Dataset excerpts:
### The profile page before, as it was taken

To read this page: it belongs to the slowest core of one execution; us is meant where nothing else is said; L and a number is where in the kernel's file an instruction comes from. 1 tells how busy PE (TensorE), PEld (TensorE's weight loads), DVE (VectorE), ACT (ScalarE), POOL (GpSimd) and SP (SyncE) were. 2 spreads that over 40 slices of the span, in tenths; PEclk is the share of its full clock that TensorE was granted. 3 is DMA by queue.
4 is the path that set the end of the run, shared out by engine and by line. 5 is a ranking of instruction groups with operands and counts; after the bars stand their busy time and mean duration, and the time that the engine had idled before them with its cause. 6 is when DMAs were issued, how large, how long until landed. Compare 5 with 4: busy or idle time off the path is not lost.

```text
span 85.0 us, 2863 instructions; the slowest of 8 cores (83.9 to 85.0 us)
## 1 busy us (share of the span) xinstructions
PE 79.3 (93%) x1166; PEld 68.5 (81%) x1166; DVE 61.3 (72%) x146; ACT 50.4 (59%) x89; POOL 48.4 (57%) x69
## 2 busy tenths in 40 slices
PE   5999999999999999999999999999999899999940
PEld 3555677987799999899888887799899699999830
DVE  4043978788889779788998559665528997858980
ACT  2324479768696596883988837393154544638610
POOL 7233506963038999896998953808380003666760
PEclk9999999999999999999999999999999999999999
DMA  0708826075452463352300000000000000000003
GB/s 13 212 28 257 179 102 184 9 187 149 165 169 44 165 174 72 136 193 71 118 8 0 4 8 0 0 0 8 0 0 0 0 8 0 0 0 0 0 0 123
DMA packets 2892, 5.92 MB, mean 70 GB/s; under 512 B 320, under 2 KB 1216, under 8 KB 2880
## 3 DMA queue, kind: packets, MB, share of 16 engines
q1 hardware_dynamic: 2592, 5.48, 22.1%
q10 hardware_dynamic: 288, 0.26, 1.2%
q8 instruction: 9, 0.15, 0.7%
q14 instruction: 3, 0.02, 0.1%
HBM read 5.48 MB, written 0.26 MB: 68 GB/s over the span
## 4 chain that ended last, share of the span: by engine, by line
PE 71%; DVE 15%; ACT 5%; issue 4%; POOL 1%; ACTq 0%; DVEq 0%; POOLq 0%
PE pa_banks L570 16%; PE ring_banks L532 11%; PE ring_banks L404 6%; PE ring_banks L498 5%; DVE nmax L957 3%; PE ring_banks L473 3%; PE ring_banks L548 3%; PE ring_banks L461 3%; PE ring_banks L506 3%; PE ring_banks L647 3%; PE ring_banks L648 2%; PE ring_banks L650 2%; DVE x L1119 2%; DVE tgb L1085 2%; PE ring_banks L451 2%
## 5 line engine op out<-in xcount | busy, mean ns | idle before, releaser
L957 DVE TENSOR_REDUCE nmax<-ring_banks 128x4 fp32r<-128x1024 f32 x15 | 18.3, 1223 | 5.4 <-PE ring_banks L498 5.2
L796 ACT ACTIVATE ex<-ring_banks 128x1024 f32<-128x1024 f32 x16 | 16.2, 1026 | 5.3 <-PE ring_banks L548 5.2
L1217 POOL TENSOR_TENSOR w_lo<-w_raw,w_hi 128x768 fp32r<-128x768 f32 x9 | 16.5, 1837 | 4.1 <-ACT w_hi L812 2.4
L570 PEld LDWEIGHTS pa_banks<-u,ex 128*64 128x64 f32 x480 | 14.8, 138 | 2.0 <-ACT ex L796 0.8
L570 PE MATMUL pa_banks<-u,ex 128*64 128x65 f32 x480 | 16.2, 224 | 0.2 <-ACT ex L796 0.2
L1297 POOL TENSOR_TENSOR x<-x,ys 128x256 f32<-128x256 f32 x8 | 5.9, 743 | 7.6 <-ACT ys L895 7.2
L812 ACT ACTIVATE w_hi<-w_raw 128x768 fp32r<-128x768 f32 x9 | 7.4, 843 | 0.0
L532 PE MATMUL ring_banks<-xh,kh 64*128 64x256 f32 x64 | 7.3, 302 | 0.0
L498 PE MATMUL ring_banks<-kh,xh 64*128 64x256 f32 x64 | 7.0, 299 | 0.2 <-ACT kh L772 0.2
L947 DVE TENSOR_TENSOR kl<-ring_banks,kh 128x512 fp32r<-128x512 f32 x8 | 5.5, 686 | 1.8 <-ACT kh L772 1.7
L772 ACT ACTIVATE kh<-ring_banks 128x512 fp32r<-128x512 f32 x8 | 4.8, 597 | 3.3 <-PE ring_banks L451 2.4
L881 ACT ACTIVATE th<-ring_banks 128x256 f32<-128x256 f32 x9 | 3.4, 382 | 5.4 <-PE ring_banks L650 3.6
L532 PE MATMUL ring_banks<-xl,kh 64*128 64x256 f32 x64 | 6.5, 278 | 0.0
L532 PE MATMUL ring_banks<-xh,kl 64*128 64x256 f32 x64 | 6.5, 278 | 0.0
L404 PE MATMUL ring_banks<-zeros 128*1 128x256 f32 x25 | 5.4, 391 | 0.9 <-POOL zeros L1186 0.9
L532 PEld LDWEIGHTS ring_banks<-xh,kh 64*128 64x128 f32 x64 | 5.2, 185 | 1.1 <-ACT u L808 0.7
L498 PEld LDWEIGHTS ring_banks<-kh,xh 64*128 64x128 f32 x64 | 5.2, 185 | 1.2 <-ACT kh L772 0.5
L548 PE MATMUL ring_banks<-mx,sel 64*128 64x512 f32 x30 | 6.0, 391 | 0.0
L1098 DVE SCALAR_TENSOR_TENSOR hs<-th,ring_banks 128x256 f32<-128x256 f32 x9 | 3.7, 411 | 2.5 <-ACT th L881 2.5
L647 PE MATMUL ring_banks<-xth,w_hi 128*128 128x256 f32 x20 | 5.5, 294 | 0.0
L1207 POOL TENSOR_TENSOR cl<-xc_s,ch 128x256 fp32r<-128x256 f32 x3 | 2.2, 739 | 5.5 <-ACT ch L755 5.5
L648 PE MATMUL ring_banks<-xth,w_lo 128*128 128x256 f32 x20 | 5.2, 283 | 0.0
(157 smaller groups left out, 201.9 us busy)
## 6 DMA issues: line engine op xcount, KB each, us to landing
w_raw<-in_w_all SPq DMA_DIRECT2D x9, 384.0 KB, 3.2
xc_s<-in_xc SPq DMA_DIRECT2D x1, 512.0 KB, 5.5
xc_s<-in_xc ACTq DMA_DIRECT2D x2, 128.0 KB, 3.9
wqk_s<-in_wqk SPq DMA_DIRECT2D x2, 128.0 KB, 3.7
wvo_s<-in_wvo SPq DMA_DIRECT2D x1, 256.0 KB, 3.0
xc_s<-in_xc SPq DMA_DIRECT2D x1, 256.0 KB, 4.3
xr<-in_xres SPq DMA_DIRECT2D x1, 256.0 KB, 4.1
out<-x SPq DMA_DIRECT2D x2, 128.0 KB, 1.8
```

■ **WORK ITEM**
Retype all the data, changing nothing.

■ **RESPONSE AREA**
### The profile page before, as it was taken

To read this page: it belongs to the slowest core of one execution; us is meant where nothing else is said; L and a number is where in the kernel's file an instruction comes from. 1 tells how busy PE (TensorE), PEld (TensorE's weight loads), DVE (VectorE), ACT (ScalarE), POOL (GpSimd) and SP (SyncE) were. 2 spreads that over 40 slices of the span, in tenths; PEclk is the share of its full clock that TensorE was granted. 3 is DMA by queue.
4 is the path that set the end of the run, shared out by engine and by line. 5 is a ranking of instruction groups with operands and counts; after the bars stand their busy time and mean duration, and the time that the engine had idled before them with its cause. 6 is when DMAs were issued, how large, how long until landed. Compare 5 with 4: busy or idle time off the path is not lost.

```text
span 85.0 us, 2863 instructions; the slowest of 8 cores (83.9 to 85.0 us)
## 1 busy us (share of the span) xinstructions
PE 79.3 (93%) x1166; PEld 68.5 (81%) x1166; DVE 61.3 (72%) x146; ACT 50.4 (59%) x89; POOL 48.4 (57%) x69
## 2 busy tenths in 40 slices
PE   5999999999999999999999999999999899999940
PEld 3555677987799999899888887799899699999830
DVE  4043978788889779788998559665528997858980
ACT  2324479768696596883988837393154544638610
POOL 7233506963038999896998953808380003666760
PEclk9999999999999999999999999999999999999999
DMA  0708826075452463352300000000000000000003
GB/s 13 212 28 257 179 102 184 9 187 149 165 169 44 165 174 72 136 193 71 118 8 0 4 8 0 0 0 8 0 0 0 0 8 0 0 0 0 0 0 123
DMA packets 2892, 5.92 MB, mean 70 GB/s; under 512 B 320, under 2 KB 1216, under 8 KB 2880
## 3 DMA queue, kind: packets, MB, share of 16 engines
q1 hardware_dynamic: 2592, 5.48, 22.1%
q10 hardware_dynamic: 288, 0.26, 1.2%
q8 instruction: 9, 0.15, 0.7%
q14 instruction: 3, 0.02, 0.1%
HBM read 5.48 MB, written 0.26 MB: 68 GB/s over the span
## 4 chain that ended last, share of the span: by engine, by line
PE 71%; DVE 15%; ACT 5%; issue 4%; POOL 1%; ACTq 0%; DVEq 0%; POOLq 0%
PE pa_banks L570 16%; PE ring_banks L532 11%; PE ring_banks L404 6%; PE ring_banks L498 5%; DVE nmax L957 3%; PE ring_banks L473 3%; PE ring_banks L548 3%; PE ring_banks L461 3%; PE ring_banks L506 3%; PE ring_banks L647 3%; PE ring_banks L648 2%; PE ring_banks L650 2%; DVE x L1119 2%; DVE tgb L1085 2%; PE ring_banks L451 2%
## 5 line engine op out<-in xcount | busy, mean ns | idle before, releaser
L957 DVE TENSOR_REDUCE nmax<-ring_banks 128x4 fp32r<-128x1024 f32 x15 | 18.3, 1223 | 5.4 <-PE ring_banks L498 5.2
L796 ACT ACTIVATE ex<-ring_banks 128x1024 f32<-128x1024 f32 x16 | 16.2, 1026 | 5.3 <-PE ring_banks L548 5.2
L1217 POOL TENSOR_TENSOR w_lo<-w_raw,w_hi 128x768 fp32r<-128x768 f32 x9 | 16.5, 1837 | 4.1 <-ACT w_hi L812 2.4
L570 PEld LDWEIGHTS pa_banks<-u,ex 128*64 128x64 f32 x480 | 14.8, 138 | 2.0 <-ACT ex L796 0.8
L570 PE MATMUL pa_banks<-u,ex 128*64 128x65 f32 x480 | 16.2, 224 | 0.2 <-ACT ex L796 0.2
L1297 POOL TENSOR_TENSOR x<-x,ys 128x256 f32<-128x256 f32 x8 | 5.9, 743 | 7.6 <-ACT ys L895 7.2
L812 ACT ACTIVATE w_hi<-w_raw 128x768 fp32r<-128x768 f32 x9 | 7.4, 843 | 0.0
L532 PE MATMUL ring_banks<-xh,kh 64*128 64x256 f32 x64 | 7.3, 302 | 0.0
L498 PE MATMUL ring_banks<-kh,xh 64*128 64x256 f32 x64 | 7.0, 299 | 0.2 <-ACT kh L772 0.2
L947 DVE TENSOR_TENSOR kl<-ring_banks,kh 128x512 fp32r<-128x512 f32 x8 | 5.5, 686 | 1.8 <-ACT kh L772 1.7
L772 ACT ACTIVATE kh<-ring_banks 128x512 fp32r<-128x512 f32 x8 | 4.8, 597 | 3.3 <-PE ring_banks L451 2.4
L881 ACT ACTIVATE th<-ring_banks 128x256 f32<-128x256 f32 x9 | 3.4, 382 | 5.4 <-PE ring_banks L650 3.6
L532 PE MATMUL ring_banks<-xl,kh 64*128 64x256 f32 x64 | 6.5, 278 | 0.0
L532 PE MATMUL ring_banks<-xh,kl 64*128 64x256 f32 x64 | 6.5, 278 | 0.0
L404 PE MATMUL ring_banks<-zeros 128*1 128x256 f32 x25 | 5.4, 391 | 0.9 <-POOL zeros L1186 0.9
L532 PEld LDWEIGHTS ring_banks<-xh,kh 64*128 64x128 f32 x64 | 5.2, 185 | 1.1 <-ACT u L808 0.7
L498 PEld LDWEIGHTS ring_banks<-kh,xh 64*128 64x128 f32 x64 | 5.2, 185 | 1.2 <-ACT kh L772 0.5
L548 PE MATMUL ring_banks<-mx,sel 64*128 64x512 f32 x30 | 6.0, 391 | 0.0
L1098 DVE SCALAR_TENSOR_TENSOR hs<-th,ring_banks 128x256 f32<-128x256 f32 x9 | 3.7, 411 | 2.5 <-ACT th L881 2.5
L647 PE MATMUL ring_banks<-xth,w_hi 128*128 128x256 f32 x20 | 5.5, 294 | 0.0
L1207 POOL TENSOR_TENSOR cl<-xc_s,ch 128x256 fp32r<-128x256 f32 x3 | 2.2, 739 | 5.5 <-ACT ch L755 5.5
L648 PE MATMUL ring_banks<-xth,w_lo 128*128 128x256 f32 x20 | 5.2, 283 | 0.0
(157 smaller groups left out, 201.9 us busy)
## 6 DMA issues: line engine op xcount, KB each, us to landing
w_raw<-in_w_all SPq DMA_DIRECT2D x9, 384.0 KB, 3.2
xc_s<-in_xc SPq DMA_DIRECT2D x1, 512.0 KB, 5.5
xc_s<-in_xc ACTq DMA_DIRECT2D x2, 128.0 KB, 3.9
wqk_s<-in_wqk SPq DMA_DIRECT2D x2, 128.0 KB, 3.7
wvo_s<-in_wvo SPq DMA_DIRECT2D x1, 256.0 KB, 3.0
xc_s<-in_xc SPq DMA_DIRECT2D x1, 256.0 KB, 4.3
xr<-in_xres SPq DMA_DIRECT2D x1, 256.0 KB, 4.1
out<-x SPq DMA_DIRECT2D x2, 128.0 KB, 1.8
```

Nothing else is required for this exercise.